Whether you love the look of a big ball gown or prefer an elegant sheath, what can you do if your vision doesn’t quite match your budget? Don’t pay full price. Here are some of the best ways to save:

Shop early to avoid extra fees

Bridal salons suggest shopping for your dress nine to 12 months ahead of the wedding. That may sound insane but, unlike off-the-rack options, each dress ordered at a salon is custom made to fit your figure, and that can take time. When you shop early, you can avoid any potential rush charges. 

Sample sales offer deep discounts  

Where can you find a $2,000 dress that’s selling for $299? At a sample sale. Bridal stores hold these special events to clear out their inventory and make room for new styles, according to Brides.

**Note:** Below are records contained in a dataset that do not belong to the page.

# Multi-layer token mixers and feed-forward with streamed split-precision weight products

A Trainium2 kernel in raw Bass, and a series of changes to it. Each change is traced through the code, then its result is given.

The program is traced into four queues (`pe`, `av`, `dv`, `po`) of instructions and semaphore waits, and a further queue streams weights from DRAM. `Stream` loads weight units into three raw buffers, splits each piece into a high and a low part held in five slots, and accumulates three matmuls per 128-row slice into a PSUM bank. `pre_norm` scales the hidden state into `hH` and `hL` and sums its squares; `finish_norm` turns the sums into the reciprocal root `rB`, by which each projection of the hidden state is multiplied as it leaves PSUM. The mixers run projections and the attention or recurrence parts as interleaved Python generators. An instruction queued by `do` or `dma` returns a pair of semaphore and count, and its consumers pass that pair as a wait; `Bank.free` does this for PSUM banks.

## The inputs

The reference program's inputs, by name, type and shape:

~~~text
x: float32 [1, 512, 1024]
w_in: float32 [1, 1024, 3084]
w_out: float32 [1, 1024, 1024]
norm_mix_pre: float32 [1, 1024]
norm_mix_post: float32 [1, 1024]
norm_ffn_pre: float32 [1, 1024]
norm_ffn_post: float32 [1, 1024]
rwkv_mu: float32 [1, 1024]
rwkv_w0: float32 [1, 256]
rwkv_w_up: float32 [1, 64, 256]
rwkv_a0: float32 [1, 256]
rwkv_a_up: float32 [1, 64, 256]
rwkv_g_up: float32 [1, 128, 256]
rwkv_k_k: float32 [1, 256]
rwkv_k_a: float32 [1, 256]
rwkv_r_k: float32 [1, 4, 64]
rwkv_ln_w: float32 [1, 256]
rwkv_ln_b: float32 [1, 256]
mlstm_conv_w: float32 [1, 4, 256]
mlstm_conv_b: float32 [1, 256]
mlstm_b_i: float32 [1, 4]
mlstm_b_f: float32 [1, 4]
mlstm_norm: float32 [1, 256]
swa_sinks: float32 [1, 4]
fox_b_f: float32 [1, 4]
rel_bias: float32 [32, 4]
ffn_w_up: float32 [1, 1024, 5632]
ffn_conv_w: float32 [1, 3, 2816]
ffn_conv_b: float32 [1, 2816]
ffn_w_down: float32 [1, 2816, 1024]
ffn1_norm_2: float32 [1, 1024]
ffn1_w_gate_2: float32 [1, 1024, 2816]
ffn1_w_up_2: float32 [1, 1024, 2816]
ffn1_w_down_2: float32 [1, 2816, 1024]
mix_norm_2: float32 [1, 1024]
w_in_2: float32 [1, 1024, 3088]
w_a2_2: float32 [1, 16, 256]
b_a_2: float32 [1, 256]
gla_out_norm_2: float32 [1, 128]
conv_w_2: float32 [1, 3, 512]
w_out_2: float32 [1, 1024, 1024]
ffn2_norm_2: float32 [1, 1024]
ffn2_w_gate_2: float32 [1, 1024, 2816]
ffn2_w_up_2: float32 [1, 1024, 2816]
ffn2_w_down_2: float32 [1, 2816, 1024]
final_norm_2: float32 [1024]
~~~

You may have to wait in line for a few hours before the bridal salon hosting the event opens but to get a dress that’s a fraction of the cost may be worth it. ​A sample dress may need repairs done by a seamstress, such as replacing a few buttons or fixing tulle, or dry-cleaning, according to Annalise Bridal, a dress shop in Richmond, Virginia. You can put a few hundred dollars into repairing the sample and you’ll still be saving a bundle.

Trunk shows tempt with giveaways

While a trunk show doesn’t offer big discounts like a sample sale, your budget will still come out ahead. The shows, which take place in bridal salons throughout the year, let a designer show off their new dress collection to an intimate group of brides and guests. At Bridal Reflections, a New York bridal salon, if you decide to buy a dress at a trunk show you will receive special pricing only available during the event. At other stores, designers may offer giveaways like adding buttons to a train or sewing a lining into the dress at no extra charge.

Your fabric choice will impact a dress’s price.

Here’s where you can save considerably: Go for a less-expensive dress material. According to the Knot, a fabric like polyester will be a savings over a luxe fabric like silk.

Invest in a pre-owned dress

Buying a dress online from Craigslist or Facebook Marketplace or at a thrift shop can save you a ton. Many times the seller is a bride looking to recoup some of the big bucks she spent on the dress or a bride who decided the dress wasn’t to her liking and bought another one for her wedding. (Before buying online from a stranger, research safety guidelines.)

The price usually goes up when you customize

You may think changing a detail on a dress, such as removing or adding sleeves, taking off or putting on beading, or altering the neckline is no big deal but, as the Knot reports, it could cost up to $300 per adjustment. Instead of creating a dress that fits your vision, keep looking for a dress that already does.

Buying the right “stock” could pay off

What does a store do with a dress that’s damaged but still wearable? Or one that was never picked up due to the wedding being canceled? It may be sold as a stock dress, and the savings could be substantial. A store may only have a few but if you find one you love, it’s yours to take with you that very day. Like sample sale dresses, stock gowns are purchased as is.

Follow the money on social media

The best way to find out about upcoming savings opportunities is to follow your favorite wedding dress designers, bridal shops, department stores, and bloggers who post regularly about trunk shows, sample sales, promotions, and pop-up shops.

Think about borrowing a dress  

Paying nothing for a dress is the ultimate way to save. This works well if your budget is tiny and you’d rather put less emphasis on the dress and more on another wedding detail like the flowers or the cake. Ask friends and family members who wear the same size as you if they’d like to see their beautiful gown take another walk down the aisle. Make sure the dress is still current—a racerback neckline, for example, screams “1998!”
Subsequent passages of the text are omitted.